La fraise française conquérante mais sous la menace de l’inflation

Bien qu'elle reste déficitaire, la production française de fraise gagne des parts de marché en jouant sur la différenciation qualitative et gustative. Un positionnement haut de gamme qui pourrait néanmoins être contrarié par l'envolée des prix à la consommation.

« Au cours des dernières années, si la France a pu tirer son épingle du jeu, c’est le résultat d’une stratégie entamée il y a 20 ans, et qui a consisté à miser sur des variétés différenciantes telles que la gariguette, la charlotte ou encore la mara des bois », déclare Xavier Mas, président de l’AOPn Fraise de France. Les variétés françaises disposent ainsi d’une cotation spécifique, qui leur permet de ne pas être frontalement concurrencées par les fraises d’importation, principalement espagnoles. De 30 000 tonnes il y a une vingtaine d’années, la production actuelle s’établit aujourd’hui à 50 000 tonnes. Elle reste encore largement en-deçà de la consommation (120 000 t/an) mais elle grignote des parts de marché, ce qui est plutôt remarquable quand on sait que la main d’œuvre représente en moyenne 50% des coûts de production et que la France a toutes les peines du monde à lutter sur ce terrain-là, face à ses compétiteurs.

Lutte biologique intégrée et HVE

L’écart de productivité est l’autre facteur explicatif du différentiel de prix à l’étal. « En règle générale, une fraise qui a du goût est à la fois plus fragile et moins productive, avec un écart pouvant atteindre 40% par rapport aux variétés californiennes cultivées en Espagne, explique Xavier Mas. C’est pour cette raison que la production française est presque exclusivement dédiée au marché intérieur, mais avec une obligation de valorisation supérieure ».

Les fraisiculteurs doivent aussi composer avec des distorsions de concurrence en matière de produits phytosanitaires, dont les néonicotinoïdes. En réaction, l’AOPn Fraise de France s’est lancée il y a quelques années dans un programme de recherche et développement axé sur la mise au point de parasitoïdes des pucerons des fraisiers. « Des sociétés proposaient des parasitoïdes mais ils n’étaient pas spécifiques des pucerons des fraisiers, ce qui contrecarrait nos objectifs de lutte biologique intégrée, déclare Xavier Mas. Les adhérents de l’AOPn ont accepté de financer, sur leurs cotisations, un programme de recherche étalé sur six dont on espère qu’il aboutira à la production de parasitoïdes spécifiques ».

Si la filière mise sur la qualité gustative, elle travaille aussi sa sobriété phytosanitaire rendue complexe par la diversité et l’adversité des maladies et ravageurs, et qui explique en bonne partie la faiblesse de l’offre bio, incompatible en prime avec la culture hors-sol en jardins suspendus.
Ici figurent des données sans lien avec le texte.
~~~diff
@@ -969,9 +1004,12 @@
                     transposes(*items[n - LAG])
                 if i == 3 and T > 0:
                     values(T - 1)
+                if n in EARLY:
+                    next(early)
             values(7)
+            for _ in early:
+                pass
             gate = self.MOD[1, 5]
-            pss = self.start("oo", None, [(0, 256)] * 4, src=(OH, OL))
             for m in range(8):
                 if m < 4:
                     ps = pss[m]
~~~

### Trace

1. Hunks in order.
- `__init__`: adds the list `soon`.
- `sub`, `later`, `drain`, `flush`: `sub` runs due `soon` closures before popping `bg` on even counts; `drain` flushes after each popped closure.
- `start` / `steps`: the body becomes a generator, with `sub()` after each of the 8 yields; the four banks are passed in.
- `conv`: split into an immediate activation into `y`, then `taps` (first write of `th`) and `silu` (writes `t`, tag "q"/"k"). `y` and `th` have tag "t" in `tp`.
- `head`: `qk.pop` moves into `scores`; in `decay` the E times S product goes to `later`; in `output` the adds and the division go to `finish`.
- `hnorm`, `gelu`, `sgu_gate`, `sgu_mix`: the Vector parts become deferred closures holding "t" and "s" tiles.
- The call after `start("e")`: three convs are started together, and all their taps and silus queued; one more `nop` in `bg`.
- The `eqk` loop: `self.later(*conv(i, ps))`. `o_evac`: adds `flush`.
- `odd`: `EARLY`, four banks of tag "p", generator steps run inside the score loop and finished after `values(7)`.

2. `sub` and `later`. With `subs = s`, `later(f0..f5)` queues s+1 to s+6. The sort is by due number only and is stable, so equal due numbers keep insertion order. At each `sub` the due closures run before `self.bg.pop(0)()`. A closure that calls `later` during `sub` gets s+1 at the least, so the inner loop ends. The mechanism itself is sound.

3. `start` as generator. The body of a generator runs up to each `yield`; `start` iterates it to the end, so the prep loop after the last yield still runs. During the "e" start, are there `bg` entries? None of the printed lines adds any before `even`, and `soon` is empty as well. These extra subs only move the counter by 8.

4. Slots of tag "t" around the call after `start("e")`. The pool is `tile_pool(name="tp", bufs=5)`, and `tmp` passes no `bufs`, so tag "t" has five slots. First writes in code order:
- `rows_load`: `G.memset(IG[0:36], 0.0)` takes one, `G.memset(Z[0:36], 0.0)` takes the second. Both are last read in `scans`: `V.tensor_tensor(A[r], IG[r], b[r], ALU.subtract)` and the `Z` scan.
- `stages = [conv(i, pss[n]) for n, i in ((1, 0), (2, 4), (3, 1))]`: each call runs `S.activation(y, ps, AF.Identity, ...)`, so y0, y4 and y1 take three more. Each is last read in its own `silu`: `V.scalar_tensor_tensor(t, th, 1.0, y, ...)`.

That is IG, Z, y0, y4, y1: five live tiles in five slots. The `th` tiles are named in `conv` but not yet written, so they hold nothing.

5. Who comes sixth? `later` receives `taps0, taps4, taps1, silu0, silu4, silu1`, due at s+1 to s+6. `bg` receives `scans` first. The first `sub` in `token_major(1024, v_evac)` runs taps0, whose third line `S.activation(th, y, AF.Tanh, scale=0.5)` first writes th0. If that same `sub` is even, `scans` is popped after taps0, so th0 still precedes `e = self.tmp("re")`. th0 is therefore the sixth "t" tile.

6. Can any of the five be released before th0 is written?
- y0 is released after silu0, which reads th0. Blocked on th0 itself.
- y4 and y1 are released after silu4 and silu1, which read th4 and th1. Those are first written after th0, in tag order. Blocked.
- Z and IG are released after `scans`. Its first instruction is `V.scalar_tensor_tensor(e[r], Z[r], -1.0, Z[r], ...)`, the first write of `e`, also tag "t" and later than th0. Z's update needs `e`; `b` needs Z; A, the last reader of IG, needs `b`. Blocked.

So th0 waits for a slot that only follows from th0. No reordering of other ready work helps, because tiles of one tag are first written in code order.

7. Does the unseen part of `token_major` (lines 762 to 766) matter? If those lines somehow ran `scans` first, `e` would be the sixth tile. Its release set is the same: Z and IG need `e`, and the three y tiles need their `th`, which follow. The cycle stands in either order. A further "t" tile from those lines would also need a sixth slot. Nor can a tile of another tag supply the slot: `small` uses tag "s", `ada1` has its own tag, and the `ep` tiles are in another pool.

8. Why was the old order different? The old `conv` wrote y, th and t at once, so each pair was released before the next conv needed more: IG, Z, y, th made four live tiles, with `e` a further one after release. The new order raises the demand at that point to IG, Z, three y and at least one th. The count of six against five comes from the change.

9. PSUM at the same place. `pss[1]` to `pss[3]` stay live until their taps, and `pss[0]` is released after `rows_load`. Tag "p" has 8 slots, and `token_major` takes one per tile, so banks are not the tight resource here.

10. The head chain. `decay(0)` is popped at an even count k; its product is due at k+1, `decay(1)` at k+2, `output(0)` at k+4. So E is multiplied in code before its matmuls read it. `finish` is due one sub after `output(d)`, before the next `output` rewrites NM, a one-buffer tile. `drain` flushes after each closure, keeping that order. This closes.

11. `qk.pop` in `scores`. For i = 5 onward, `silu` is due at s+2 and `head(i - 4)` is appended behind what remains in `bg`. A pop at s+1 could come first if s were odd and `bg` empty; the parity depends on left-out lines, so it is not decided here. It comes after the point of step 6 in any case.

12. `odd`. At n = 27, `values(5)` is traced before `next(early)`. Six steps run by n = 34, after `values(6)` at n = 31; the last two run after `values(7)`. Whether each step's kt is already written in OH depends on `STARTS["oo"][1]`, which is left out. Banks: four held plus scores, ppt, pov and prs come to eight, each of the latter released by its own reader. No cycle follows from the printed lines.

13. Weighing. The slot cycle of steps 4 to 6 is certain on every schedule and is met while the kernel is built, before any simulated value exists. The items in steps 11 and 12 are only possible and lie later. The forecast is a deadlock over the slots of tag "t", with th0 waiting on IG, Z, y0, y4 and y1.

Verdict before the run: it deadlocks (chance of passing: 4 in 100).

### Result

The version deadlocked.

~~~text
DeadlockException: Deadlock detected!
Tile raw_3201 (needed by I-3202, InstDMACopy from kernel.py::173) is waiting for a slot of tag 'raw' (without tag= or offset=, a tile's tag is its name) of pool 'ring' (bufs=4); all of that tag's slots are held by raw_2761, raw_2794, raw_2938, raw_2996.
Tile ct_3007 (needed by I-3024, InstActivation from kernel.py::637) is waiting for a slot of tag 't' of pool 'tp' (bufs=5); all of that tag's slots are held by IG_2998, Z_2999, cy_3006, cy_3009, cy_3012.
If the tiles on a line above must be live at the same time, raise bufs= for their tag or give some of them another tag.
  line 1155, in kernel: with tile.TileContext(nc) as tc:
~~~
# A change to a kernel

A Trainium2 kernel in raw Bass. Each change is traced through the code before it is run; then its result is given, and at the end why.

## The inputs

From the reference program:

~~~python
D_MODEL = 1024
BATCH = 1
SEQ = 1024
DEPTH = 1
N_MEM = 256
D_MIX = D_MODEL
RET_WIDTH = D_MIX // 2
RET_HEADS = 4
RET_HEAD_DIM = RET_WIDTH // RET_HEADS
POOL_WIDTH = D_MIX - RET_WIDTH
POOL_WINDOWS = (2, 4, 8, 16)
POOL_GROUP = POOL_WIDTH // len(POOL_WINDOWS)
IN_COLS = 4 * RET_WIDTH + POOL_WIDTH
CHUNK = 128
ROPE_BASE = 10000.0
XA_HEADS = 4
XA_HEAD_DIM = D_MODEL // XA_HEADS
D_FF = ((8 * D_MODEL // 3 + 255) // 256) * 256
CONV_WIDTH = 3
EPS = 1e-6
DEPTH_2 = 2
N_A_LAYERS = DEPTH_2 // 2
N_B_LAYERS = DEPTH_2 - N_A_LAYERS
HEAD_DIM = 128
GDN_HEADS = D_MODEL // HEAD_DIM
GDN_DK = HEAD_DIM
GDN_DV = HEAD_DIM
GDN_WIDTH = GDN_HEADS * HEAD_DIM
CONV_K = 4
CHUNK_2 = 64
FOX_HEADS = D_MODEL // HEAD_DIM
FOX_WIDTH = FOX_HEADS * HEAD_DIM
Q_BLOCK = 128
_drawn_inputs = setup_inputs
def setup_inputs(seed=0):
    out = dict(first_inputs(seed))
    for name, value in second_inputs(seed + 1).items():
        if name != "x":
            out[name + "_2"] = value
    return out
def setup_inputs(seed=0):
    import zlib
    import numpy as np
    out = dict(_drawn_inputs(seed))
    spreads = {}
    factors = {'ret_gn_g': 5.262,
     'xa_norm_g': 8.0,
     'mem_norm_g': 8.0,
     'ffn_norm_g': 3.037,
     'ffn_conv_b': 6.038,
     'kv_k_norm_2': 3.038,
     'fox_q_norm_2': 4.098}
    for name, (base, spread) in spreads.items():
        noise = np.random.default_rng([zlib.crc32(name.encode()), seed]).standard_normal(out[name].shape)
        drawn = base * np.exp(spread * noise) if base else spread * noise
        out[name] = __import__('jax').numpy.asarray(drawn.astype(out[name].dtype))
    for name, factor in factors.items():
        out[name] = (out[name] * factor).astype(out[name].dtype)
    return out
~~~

L’AOPn a fait aussi de la HVE un cheval de bataille et escompte certifier plus de 80% de la production dès 2024.

Le risque inflationniste

En ce printemps 2022, ce n’est pourtant pas le risque parasitaire ou climatique qui pèse sur la production française de fraise mais un facteur totalement exogène : l’inflation des prix à la consommation qui met à mal le pouvoir d’achat et qui pourrait détourner les consommateurs d’une fraise tricolore plus chère. « C’est clairement une menace à l’heure où nous avons encore beaucoup de volumes à passer au mois de juin puis durant l’été, déclare Xavier Mas. Et très clairement, nous n’avons pas d’alternative à notre stratégie qualitative. C’est ça ou renoncer à la fraise ».